Замыкали осадное каре две аккуратные пластмассовые кабинки, возле которых на низком складном стульчике сидела тетя Аня.
Она в прошлой жизни школьный библиотекарь, ее прежний облик складывается в памяти из запахов бумажной пыли, конторского клея и еще какого-то сладковатого аромата, сочившегося из распахнутой двери на втором этаже нашей школы, в левом торце коридора, рядом с учительской, перешагнул ты этот порог, наверное, классе только в четвертом, потому что лет до десяти книжек не читал вовсе, и она, в ту пору Анна Христофоровна, в ответ на твое признание тихо охнула, Обещая заняться твоим воспитанием, и выдала для начала огненно-рыжий том Майн Рида… Я хорошо могу себе представить, что за чувства ты испытал, когда, нанявшись в уличный кабак, вдруг заметил ее, сидящую на раскладном стульчике возле двух пластмассовых кабинок: ей теперь далеко за шестьдесят, но у нее по-прежнему тонко вычерченное, интеллигентное лицо, умные серые глаза и отдающие в желтизну седые волосы, взъерошенную ветром прядку которых она то и дело плавным жестом руки заправляет под платок.
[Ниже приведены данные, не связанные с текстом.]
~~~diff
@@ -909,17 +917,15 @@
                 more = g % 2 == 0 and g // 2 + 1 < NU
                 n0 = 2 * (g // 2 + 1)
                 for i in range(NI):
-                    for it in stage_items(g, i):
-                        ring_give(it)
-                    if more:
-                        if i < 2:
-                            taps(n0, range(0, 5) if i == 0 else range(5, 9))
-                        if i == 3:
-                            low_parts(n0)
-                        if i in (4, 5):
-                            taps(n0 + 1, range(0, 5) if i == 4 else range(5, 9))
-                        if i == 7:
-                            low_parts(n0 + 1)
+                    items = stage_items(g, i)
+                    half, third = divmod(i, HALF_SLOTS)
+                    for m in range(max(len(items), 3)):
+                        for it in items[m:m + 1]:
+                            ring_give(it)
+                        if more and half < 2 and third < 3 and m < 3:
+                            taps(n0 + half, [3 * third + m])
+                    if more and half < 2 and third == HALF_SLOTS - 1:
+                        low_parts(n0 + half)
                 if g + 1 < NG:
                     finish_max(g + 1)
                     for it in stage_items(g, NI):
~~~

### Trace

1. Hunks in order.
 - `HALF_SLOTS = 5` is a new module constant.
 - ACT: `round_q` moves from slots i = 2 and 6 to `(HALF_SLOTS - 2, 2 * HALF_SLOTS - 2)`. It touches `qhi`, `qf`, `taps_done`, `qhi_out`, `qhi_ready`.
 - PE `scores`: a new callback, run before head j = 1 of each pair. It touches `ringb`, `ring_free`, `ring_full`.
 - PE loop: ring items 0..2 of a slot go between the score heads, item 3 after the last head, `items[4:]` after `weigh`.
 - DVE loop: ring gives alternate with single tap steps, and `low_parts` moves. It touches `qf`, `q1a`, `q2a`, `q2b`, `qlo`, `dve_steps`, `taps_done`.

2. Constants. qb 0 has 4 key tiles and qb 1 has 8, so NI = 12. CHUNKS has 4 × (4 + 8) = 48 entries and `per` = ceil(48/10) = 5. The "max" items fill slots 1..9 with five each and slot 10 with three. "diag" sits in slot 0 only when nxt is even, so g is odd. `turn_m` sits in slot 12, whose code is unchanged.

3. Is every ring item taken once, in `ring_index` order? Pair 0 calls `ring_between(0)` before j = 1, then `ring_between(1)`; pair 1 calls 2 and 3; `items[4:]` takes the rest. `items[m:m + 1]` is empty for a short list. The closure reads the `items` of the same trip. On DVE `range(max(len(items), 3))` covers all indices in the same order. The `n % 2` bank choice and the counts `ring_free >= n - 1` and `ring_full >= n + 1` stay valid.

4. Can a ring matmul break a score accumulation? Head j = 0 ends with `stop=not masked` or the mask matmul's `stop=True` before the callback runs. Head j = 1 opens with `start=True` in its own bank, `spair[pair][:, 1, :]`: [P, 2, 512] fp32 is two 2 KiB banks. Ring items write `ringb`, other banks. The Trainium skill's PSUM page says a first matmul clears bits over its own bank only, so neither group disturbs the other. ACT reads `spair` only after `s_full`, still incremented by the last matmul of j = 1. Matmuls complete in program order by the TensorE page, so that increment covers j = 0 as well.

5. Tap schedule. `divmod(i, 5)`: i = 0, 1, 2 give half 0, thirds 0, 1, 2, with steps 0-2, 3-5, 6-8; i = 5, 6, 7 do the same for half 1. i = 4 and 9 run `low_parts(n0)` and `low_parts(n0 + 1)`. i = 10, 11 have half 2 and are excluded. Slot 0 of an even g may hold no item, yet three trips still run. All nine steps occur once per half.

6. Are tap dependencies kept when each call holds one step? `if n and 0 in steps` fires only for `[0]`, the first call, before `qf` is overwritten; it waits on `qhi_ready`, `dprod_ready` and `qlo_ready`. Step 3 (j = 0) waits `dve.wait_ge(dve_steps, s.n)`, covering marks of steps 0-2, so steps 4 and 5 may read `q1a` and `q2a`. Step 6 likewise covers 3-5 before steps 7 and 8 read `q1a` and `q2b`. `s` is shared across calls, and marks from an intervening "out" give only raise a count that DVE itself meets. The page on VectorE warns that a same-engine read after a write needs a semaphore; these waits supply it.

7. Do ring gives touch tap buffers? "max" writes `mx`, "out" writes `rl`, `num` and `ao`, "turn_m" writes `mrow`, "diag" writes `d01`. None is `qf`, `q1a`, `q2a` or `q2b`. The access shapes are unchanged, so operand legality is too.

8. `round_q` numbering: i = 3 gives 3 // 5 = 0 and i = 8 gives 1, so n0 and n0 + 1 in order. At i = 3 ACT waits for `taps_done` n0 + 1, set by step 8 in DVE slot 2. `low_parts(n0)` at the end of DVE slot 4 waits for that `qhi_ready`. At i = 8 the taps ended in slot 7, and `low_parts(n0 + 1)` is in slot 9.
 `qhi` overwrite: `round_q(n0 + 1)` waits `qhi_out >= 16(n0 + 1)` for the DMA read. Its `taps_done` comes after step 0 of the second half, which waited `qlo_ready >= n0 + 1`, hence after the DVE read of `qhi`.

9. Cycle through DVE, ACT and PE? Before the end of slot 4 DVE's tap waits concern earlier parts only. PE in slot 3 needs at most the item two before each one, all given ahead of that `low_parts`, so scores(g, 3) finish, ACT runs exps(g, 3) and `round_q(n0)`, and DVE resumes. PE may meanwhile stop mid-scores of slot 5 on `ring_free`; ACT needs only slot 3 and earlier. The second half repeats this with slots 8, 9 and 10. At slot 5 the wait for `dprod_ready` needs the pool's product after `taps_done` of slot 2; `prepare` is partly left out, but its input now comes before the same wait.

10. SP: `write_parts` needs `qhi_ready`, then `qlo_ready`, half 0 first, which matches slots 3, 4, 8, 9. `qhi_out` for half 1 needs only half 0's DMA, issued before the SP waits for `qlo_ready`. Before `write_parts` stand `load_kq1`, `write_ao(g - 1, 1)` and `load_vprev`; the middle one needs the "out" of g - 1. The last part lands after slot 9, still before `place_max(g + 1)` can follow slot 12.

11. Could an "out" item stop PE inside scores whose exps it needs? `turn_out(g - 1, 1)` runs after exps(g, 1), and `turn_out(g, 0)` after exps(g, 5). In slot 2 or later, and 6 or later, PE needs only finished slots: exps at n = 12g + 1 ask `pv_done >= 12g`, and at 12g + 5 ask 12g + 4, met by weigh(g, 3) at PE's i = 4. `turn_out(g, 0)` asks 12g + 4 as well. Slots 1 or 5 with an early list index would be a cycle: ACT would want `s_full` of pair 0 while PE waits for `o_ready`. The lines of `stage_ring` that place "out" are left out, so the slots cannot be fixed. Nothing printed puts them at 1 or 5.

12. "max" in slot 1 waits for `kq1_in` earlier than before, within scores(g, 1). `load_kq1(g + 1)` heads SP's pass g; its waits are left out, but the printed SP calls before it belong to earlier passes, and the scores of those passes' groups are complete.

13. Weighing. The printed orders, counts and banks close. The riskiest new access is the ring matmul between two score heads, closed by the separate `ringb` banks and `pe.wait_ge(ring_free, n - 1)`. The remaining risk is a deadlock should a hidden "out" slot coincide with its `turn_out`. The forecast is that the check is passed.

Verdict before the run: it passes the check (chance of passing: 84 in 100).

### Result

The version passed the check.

Что ж поделать, Пашенька, говорила она тебе каждое утро, когда ты на некоторое время задерживался у ее голубых кабинок, на дверках которых изображены символические контуры мужской и женской фигуры; принадлежность плоского белого профиля к мужскому полу обозначена дымящейся трубкой; женского — колоколообразной юбкой. Помнишь, еще говорила: так уж устроена жизнь! — а тебя всякий раз подмывало сказать на это, что устроена она дерьмово, но ты вовремя прикусывал язык и глядел в пыльный асфальт, раздумывая о причудах этой судьбы: вот сидит перед тобой сохранившая смутный оттенок былой красоты женщина, которая когда-то дышала сладкой книжной пылью, а теперь зарабатывает на жизнь тем, что взимает плату с прохожих, которым не терпится облегчиться: мальчики направо, девочки налево — помнишь?